Except for Jesus. He referred to himself often with the same title this psalm gives us—the Son of Man (4). This is where the Hebrews passage helps us. It continues:
“But we see him who for a little while was made lower than the angels, namely Jesus, crowned with glory and honor because of the suffering of death, so that by the grace of God he might taste death for everyone.”
(Hebrews 2:7–9, ESV)
This means Christ came and fulfilled humanity’s destiny. He regained dominion. And anyone who trusts in him enters into his new version of humanity—and is, therefore, able to progressively regain the dominion that we lost. It’s through Jesus we become whole, more human than ever before. In him, our out-of-control and untamable species can regain the self-control and dominion we were meant to have.

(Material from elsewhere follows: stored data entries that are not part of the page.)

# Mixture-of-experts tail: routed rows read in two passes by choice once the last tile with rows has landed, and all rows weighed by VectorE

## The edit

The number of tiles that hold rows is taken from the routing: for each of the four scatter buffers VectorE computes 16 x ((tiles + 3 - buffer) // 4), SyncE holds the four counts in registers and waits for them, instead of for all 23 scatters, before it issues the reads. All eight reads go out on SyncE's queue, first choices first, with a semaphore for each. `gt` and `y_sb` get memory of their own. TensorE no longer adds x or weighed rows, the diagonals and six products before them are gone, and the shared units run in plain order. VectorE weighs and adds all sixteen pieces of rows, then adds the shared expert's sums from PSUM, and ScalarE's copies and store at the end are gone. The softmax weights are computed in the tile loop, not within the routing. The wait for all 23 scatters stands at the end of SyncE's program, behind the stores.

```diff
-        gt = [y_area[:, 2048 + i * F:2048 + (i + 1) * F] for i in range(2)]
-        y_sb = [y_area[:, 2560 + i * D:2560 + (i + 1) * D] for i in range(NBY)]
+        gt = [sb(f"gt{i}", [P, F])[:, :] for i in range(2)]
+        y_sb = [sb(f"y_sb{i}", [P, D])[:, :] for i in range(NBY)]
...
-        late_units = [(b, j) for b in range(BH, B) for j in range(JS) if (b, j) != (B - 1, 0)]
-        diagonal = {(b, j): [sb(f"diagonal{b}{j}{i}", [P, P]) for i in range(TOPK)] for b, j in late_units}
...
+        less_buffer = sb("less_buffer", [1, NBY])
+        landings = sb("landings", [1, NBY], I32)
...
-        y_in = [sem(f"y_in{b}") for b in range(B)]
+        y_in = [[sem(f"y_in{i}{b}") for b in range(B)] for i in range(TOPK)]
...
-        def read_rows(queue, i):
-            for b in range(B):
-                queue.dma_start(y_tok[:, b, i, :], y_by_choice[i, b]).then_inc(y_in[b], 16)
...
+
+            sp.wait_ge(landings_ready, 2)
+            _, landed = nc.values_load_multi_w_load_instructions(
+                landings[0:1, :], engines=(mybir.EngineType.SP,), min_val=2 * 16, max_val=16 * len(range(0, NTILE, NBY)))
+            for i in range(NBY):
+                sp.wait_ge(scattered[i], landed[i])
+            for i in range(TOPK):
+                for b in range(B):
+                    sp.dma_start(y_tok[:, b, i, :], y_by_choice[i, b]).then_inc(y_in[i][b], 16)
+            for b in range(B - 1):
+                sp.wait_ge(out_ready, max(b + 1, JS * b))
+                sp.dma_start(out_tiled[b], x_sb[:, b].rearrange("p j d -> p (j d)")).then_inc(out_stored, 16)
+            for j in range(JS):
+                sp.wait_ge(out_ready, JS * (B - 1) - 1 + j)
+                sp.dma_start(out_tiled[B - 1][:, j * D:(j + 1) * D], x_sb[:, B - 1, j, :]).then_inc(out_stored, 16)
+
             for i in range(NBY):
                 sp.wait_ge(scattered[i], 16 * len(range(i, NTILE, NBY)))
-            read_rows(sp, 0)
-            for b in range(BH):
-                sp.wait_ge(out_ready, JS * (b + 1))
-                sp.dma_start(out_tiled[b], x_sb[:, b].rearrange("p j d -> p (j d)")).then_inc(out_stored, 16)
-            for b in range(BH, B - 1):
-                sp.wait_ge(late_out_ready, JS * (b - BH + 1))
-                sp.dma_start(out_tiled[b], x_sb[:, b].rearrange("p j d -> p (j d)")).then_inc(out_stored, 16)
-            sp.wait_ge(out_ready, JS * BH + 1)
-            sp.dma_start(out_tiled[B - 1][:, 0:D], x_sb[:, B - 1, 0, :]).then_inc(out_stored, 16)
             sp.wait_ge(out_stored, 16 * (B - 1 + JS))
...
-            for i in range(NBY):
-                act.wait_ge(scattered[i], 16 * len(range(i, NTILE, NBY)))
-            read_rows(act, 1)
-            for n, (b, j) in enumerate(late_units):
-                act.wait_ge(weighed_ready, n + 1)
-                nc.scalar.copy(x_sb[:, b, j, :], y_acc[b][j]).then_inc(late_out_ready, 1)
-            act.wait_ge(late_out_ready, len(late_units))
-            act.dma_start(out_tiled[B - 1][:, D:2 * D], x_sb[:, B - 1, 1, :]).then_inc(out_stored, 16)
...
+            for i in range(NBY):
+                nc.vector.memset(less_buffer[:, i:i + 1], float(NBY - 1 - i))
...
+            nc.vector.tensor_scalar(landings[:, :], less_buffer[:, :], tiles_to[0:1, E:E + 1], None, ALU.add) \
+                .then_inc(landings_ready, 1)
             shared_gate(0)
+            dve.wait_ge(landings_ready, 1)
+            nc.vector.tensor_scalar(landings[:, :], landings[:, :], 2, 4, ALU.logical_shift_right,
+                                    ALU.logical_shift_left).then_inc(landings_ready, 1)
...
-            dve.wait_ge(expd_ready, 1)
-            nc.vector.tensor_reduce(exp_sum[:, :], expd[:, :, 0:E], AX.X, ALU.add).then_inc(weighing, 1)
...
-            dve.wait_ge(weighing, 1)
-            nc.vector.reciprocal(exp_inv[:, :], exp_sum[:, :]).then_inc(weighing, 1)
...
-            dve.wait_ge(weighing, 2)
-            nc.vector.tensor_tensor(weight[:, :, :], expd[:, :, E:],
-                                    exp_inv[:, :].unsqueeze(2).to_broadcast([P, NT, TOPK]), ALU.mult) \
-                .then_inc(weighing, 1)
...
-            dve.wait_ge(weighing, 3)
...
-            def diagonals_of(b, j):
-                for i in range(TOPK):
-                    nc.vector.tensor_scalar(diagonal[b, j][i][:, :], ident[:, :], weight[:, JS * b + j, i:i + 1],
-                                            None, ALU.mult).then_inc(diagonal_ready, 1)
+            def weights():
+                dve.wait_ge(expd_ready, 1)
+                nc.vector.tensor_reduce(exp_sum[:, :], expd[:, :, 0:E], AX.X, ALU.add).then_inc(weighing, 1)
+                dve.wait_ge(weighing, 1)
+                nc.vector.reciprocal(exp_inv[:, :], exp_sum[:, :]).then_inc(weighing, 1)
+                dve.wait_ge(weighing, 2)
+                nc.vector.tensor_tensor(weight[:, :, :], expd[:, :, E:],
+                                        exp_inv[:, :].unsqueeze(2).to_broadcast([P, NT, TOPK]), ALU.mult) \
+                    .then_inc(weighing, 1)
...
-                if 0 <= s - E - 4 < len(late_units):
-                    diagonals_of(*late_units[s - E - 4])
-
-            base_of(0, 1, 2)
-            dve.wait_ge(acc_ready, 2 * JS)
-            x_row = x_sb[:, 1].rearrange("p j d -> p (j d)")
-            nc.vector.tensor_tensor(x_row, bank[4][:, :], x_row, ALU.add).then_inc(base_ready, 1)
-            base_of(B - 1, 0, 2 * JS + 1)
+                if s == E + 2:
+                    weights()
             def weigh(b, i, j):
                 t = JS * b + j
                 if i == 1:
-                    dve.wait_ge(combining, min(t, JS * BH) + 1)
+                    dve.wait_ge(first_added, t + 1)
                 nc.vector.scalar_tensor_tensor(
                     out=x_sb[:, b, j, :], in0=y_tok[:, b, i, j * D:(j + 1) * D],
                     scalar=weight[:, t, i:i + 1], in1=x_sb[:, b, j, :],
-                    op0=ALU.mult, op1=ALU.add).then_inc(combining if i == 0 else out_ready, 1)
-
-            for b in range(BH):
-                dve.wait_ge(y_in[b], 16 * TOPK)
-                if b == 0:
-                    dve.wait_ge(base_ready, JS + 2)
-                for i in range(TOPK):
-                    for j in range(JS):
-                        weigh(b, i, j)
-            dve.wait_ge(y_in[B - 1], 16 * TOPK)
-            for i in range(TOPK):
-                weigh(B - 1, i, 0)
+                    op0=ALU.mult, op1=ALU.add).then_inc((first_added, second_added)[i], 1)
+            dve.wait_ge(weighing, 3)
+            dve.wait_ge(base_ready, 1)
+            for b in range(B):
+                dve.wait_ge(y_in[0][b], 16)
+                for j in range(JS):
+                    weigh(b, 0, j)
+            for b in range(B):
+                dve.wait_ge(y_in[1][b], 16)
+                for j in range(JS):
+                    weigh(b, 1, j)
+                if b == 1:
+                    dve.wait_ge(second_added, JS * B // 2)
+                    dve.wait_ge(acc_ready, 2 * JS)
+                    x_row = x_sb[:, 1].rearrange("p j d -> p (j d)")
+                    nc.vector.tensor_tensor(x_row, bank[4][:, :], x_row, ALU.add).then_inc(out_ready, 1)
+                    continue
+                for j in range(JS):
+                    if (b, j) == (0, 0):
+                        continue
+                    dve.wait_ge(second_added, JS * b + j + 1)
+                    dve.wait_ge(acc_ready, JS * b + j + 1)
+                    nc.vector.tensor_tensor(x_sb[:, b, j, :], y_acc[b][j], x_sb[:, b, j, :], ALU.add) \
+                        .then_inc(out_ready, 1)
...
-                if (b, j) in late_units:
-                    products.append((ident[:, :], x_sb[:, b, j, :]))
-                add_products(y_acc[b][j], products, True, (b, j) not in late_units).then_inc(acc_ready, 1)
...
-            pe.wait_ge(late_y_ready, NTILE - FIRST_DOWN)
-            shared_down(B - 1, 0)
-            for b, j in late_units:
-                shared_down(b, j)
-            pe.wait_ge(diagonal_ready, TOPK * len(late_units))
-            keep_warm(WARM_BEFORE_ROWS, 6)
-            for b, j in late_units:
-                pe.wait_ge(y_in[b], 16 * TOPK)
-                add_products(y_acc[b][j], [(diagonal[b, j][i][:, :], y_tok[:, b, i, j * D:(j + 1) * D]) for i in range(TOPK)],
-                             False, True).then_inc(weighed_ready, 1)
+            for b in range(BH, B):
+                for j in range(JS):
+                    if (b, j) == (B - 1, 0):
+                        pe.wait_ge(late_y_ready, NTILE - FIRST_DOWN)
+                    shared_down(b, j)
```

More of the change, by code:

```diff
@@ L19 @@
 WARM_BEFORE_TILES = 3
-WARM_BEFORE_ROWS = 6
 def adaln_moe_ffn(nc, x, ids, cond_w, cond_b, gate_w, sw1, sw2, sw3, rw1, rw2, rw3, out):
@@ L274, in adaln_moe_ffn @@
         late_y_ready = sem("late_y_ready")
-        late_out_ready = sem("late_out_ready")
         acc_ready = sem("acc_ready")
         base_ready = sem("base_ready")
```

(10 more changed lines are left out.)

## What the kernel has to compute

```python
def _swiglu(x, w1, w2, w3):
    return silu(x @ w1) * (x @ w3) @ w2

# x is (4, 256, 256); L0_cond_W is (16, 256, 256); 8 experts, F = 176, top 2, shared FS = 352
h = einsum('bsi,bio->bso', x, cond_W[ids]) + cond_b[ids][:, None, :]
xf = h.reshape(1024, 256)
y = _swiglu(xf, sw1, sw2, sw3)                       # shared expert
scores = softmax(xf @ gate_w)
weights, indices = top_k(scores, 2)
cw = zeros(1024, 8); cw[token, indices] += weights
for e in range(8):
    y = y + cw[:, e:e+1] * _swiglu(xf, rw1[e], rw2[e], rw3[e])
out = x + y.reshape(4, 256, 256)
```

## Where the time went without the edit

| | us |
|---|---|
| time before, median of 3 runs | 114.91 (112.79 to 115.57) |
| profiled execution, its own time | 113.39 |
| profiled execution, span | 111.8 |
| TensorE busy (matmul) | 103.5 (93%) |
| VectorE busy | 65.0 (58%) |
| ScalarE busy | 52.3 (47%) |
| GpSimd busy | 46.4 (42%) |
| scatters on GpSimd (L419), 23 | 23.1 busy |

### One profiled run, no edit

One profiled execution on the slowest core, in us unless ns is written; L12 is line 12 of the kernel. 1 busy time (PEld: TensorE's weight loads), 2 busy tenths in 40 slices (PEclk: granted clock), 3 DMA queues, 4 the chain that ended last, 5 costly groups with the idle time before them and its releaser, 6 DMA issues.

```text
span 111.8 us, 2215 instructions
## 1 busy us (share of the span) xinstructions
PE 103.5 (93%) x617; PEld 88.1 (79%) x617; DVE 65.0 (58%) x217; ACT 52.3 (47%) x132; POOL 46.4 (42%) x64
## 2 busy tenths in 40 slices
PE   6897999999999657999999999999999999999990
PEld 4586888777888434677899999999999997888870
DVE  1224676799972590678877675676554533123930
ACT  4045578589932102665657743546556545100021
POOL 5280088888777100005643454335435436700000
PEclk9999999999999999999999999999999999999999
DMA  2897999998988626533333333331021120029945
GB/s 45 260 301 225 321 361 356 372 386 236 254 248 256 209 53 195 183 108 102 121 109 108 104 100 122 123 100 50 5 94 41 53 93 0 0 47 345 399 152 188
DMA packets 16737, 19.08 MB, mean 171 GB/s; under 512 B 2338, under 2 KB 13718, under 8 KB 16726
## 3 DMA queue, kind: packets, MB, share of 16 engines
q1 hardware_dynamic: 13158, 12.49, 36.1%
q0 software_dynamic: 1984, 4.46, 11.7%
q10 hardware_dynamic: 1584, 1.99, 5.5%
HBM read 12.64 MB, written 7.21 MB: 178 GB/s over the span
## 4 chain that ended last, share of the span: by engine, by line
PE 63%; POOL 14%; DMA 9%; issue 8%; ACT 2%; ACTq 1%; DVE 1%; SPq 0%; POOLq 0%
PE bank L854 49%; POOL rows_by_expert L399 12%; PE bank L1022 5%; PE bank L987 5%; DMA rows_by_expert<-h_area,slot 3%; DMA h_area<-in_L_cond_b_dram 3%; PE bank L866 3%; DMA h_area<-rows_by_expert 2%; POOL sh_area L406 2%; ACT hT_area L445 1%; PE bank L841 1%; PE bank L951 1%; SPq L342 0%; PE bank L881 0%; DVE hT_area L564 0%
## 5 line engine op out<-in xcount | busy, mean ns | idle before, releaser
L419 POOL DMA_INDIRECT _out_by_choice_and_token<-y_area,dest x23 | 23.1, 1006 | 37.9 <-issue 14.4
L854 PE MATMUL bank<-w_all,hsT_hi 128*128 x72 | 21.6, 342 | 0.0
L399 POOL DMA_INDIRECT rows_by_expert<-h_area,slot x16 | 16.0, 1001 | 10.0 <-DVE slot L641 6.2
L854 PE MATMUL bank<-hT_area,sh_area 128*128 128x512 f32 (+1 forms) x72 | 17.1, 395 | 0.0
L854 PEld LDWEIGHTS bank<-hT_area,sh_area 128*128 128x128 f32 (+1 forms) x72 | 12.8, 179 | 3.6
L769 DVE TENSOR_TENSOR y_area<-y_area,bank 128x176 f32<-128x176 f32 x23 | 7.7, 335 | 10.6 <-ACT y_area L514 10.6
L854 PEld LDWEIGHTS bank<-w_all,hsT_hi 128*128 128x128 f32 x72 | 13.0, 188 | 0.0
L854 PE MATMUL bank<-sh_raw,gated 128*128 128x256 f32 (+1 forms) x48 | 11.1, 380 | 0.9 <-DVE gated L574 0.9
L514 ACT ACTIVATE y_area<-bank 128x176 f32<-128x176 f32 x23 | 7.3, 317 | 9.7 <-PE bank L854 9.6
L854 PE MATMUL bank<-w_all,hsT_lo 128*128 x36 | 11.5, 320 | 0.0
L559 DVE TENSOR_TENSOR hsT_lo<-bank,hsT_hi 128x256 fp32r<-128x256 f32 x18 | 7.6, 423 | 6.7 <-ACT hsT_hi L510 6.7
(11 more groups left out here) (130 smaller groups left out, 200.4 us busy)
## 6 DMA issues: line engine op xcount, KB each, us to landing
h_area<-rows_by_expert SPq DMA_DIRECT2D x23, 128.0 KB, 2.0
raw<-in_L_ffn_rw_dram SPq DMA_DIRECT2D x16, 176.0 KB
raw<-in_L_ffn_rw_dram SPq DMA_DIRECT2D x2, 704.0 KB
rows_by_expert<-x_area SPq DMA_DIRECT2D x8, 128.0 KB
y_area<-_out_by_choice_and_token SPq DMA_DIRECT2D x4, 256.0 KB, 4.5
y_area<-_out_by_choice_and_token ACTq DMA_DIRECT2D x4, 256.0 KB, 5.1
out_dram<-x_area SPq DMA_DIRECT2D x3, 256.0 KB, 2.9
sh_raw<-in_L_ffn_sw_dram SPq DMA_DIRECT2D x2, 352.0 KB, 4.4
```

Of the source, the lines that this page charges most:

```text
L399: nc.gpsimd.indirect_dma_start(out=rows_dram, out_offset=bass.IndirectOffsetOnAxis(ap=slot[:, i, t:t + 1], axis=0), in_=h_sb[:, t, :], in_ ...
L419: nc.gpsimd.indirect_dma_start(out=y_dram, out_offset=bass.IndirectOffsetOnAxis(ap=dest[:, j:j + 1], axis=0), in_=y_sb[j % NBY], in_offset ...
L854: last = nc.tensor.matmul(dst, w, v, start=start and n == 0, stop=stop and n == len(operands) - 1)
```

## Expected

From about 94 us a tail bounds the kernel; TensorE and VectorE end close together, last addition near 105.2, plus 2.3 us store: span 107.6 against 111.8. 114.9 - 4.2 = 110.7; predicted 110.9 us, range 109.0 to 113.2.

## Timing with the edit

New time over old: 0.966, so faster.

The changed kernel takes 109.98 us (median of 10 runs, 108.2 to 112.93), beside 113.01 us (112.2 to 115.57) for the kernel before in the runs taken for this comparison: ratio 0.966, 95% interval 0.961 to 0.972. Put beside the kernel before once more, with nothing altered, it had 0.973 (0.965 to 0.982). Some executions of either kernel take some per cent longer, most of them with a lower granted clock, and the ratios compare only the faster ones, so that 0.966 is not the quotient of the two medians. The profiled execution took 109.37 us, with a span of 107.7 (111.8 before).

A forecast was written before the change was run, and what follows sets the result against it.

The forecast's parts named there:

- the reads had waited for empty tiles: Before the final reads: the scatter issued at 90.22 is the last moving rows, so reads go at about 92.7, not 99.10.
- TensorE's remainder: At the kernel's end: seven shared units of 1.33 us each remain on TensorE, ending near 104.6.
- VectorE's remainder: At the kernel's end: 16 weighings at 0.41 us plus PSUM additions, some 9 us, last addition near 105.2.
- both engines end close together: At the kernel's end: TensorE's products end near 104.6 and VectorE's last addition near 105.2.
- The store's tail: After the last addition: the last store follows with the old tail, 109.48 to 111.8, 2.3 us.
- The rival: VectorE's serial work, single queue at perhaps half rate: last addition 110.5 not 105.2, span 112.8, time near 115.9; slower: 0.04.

In the classic book The Little Prince, a boy from another planet comes to visit the earth. While here, he meets various animals and people, and one of them is a fox. Having never seen a fox, the Little Prince asked him about his life.
“‘My life is monotonous. I hunt chickens and men hunt me. All chickens are alike and all men are alike. So I get a little bored. But if you tame me, my life will be full of sunshine. I shall recognize the sound of a step different from all others. The other steps send me hurrying underground. Yours will call me out of my burrow like the sound of music. And look yonder! Do you see the cornfields? I do not eat bread. Wheat is of no use to me. Those cornfields don’t remind me of anything. And I find that rather sad! But you have hair the color of gold. So it will be marvelous when you have tamed me! Wheat, which is also golden, will remind me of you. And I shall love the sound of the wind in the wheat…’ The fox became silent and gazed for a long time at the little prince. ‘I beg of you… tame me!’” — The Little Prince 4
The fox is like us in our natural state—untamed and without purpose or passion or meaning. We need Christ to tame us, to diffuse our lives with significance and meaning. We need him to enter our lives and transform us from within.
Only Jesus can lead us into the wholeness we crave. Only he can reproduce the gentle dominion we were made to experience. Only he can make us thrive. Only he can tame us.
References
[1] Dallas Willard, Renovation of the Heart: Putting on the Character of Christ (Nottingham, England: Inter-Varsity Press, 2020).[2] Wendell Berry, Jayber Crow (Berkeley: Counterpoint, 2001).
[3] Rick Warren, The Purpose Driven Life: What on Earth Am I Here For? (Grand Rapids, MI: Zondervan, 2012).
[4] Antoine de Saint-Exupery, The Little Prince, ed. Joy Cowley (Strathfield, NSW, Australia: Big and Small Publishing, 2016).